## [Information provided]

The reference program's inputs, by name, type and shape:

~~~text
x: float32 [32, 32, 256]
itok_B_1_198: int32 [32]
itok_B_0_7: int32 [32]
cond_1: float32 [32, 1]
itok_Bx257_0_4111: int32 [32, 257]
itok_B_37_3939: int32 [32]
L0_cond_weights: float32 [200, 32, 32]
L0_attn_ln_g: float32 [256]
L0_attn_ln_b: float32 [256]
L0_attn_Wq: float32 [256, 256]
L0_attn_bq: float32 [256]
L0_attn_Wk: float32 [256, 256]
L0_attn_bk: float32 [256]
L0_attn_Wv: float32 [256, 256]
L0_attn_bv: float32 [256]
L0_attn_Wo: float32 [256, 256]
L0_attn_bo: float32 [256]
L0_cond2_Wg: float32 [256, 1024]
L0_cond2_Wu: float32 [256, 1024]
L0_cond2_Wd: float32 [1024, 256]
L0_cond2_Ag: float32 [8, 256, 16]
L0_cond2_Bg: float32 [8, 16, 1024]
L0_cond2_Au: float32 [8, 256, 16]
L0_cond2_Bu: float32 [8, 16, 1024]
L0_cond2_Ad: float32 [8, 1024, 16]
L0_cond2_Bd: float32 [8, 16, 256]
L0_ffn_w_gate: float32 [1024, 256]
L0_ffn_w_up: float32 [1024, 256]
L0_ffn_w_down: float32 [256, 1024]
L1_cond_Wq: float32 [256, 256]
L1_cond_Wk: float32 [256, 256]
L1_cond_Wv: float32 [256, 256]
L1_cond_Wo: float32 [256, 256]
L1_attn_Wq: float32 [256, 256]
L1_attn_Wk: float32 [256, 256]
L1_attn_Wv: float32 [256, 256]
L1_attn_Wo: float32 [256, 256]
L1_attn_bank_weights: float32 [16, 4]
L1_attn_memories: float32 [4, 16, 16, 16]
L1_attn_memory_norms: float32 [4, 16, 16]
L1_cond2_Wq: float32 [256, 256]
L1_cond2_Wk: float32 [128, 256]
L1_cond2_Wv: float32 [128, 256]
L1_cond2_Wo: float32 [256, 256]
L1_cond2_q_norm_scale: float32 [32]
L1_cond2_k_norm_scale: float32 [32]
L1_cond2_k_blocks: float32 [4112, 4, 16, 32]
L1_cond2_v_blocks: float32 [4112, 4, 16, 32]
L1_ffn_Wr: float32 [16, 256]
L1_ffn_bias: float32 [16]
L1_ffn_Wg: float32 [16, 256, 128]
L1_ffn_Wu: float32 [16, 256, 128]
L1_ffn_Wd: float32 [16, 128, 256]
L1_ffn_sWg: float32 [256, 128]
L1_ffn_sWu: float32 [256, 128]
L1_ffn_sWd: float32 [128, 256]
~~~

--

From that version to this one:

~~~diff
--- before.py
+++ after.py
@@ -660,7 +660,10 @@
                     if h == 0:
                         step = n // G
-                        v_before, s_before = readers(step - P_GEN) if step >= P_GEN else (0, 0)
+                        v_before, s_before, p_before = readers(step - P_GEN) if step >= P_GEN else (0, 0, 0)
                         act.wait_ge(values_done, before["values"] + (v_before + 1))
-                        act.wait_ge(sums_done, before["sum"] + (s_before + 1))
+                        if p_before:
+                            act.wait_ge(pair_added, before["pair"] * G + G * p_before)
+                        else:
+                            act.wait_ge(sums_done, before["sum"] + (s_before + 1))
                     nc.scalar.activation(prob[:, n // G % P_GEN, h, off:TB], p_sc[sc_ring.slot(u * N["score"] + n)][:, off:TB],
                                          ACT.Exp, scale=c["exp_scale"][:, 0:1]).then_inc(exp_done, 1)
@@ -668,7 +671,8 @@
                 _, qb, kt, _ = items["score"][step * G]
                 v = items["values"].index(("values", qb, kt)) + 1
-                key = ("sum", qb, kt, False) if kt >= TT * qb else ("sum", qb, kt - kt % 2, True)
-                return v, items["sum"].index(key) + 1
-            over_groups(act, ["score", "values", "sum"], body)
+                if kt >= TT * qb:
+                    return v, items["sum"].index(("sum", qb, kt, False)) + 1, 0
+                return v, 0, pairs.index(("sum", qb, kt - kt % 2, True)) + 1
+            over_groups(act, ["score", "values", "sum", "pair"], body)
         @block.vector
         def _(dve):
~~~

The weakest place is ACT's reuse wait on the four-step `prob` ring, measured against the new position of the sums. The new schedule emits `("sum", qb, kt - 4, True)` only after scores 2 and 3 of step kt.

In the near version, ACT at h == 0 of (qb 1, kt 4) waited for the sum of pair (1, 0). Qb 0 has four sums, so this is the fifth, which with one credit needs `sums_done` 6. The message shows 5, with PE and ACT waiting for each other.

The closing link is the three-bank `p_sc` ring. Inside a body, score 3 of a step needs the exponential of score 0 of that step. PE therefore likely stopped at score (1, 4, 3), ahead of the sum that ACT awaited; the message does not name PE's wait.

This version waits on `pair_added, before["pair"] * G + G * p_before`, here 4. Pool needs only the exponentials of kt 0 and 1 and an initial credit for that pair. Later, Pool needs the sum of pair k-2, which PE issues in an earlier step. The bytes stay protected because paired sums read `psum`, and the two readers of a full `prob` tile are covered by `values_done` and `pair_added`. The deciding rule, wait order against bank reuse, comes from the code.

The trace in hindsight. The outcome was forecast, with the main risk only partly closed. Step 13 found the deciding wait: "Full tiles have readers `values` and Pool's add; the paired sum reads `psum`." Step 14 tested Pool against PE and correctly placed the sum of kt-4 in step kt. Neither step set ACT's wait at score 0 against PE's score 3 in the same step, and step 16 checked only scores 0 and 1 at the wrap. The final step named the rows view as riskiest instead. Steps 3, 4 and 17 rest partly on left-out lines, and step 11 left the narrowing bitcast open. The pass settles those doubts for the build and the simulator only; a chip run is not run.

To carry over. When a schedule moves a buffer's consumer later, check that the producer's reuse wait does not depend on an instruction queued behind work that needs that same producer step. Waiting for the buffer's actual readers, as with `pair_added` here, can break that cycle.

---

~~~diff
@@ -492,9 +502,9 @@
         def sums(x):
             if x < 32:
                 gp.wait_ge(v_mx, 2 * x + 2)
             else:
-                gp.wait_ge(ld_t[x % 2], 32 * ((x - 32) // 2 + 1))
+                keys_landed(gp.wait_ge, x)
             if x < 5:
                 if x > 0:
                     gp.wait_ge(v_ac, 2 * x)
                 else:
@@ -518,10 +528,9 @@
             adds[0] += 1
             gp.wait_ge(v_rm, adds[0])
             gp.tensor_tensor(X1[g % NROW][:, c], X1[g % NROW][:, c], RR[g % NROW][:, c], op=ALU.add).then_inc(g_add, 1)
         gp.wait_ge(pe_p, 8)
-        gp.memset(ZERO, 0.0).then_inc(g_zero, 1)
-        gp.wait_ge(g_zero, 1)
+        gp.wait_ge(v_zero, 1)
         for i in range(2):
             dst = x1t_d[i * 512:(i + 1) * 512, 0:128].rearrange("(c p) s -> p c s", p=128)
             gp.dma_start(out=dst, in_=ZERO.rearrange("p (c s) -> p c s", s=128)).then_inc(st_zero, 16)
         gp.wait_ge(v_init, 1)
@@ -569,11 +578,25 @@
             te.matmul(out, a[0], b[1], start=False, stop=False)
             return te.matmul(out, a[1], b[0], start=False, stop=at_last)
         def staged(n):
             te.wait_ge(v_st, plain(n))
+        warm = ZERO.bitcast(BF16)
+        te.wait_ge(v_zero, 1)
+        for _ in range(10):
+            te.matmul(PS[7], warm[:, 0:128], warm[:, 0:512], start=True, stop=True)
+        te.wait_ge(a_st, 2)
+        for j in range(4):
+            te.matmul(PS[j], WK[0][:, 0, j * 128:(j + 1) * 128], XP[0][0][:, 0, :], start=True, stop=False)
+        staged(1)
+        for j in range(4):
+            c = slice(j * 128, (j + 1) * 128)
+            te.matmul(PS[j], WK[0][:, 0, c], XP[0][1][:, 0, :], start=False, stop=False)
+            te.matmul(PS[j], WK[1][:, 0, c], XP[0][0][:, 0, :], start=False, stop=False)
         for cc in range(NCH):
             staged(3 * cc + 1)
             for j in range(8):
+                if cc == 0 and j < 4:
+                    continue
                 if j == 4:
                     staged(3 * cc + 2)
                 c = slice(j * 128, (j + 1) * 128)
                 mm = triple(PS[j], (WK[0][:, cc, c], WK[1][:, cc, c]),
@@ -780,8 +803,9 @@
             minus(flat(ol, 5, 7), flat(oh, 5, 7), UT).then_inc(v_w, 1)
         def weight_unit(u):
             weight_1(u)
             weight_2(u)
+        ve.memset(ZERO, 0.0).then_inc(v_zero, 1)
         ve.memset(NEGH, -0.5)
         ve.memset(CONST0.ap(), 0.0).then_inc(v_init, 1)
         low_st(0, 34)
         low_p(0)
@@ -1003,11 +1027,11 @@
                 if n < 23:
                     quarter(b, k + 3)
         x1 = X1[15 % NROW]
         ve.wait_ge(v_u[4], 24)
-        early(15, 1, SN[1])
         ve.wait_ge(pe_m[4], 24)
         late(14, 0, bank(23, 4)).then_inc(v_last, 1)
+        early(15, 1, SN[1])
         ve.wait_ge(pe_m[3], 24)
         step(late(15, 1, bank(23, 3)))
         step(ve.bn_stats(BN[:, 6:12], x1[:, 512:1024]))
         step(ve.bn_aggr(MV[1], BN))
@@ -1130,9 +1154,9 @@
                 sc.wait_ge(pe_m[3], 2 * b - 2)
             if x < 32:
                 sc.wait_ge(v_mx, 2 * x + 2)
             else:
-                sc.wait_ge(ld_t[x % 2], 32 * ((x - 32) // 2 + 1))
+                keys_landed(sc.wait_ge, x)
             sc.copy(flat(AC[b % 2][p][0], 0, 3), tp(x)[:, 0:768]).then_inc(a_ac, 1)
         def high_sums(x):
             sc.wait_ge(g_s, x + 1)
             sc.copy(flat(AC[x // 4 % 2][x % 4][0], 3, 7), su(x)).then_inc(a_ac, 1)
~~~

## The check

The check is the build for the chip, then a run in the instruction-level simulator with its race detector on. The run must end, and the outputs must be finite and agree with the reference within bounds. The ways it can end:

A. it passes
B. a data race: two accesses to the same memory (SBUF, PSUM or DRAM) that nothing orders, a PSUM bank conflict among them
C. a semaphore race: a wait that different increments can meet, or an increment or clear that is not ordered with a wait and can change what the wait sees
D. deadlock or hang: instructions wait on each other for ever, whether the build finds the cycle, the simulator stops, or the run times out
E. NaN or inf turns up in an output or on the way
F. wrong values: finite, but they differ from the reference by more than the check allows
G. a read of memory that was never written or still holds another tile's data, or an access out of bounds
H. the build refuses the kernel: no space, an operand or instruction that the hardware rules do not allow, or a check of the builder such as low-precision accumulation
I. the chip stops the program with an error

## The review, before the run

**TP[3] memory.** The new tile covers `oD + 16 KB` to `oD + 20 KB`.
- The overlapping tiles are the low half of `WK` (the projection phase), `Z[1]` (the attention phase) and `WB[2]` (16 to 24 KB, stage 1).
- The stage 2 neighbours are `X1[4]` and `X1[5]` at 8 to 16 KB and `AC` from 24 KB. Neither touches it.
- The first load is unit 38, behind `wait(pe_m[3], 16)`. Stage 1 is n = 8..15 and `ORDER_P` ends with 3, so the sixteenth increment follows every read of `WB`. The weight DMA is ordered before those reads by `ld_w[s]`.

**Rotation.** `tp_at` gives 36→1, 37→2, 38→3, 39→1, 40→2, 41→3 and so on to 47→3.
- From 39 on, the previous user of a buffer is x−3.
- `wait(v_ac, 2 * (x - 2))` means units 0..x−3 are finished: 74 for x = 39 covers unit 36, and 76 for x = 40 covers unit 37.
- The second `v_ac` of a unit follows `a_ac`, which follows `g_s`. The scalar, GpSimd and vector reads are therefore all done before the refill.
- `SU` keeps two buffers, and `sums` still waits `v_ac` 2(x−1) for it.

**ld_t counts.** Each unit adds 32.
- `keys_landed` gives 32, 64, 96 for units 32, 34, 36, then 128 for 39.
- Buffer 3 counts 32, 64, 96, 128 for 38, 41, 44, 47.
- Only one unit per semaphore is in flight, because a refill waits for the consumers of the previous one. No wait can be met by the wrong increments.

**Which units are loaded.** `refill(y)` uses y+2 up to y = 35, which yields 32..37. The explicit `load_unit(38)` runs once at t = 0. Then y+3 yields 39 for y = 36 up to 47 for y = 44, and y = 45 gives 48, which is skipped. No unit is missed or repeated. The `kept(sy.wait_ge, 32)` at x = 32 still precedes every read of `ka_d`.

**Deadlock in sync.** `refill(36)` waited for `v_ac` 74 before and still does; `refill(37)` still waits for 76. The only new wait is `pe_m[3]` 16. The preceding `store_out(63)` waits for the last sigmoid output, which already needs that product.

## [What you are asked to do]
Starting from the data above, filter for lines with "counts" and copy each one.

## [Exercise output]
**ld_t counts.** Each unit adds 32.
- Buffer 3 counts 32, 64, 96, 128 for 38, 41, 44, 47.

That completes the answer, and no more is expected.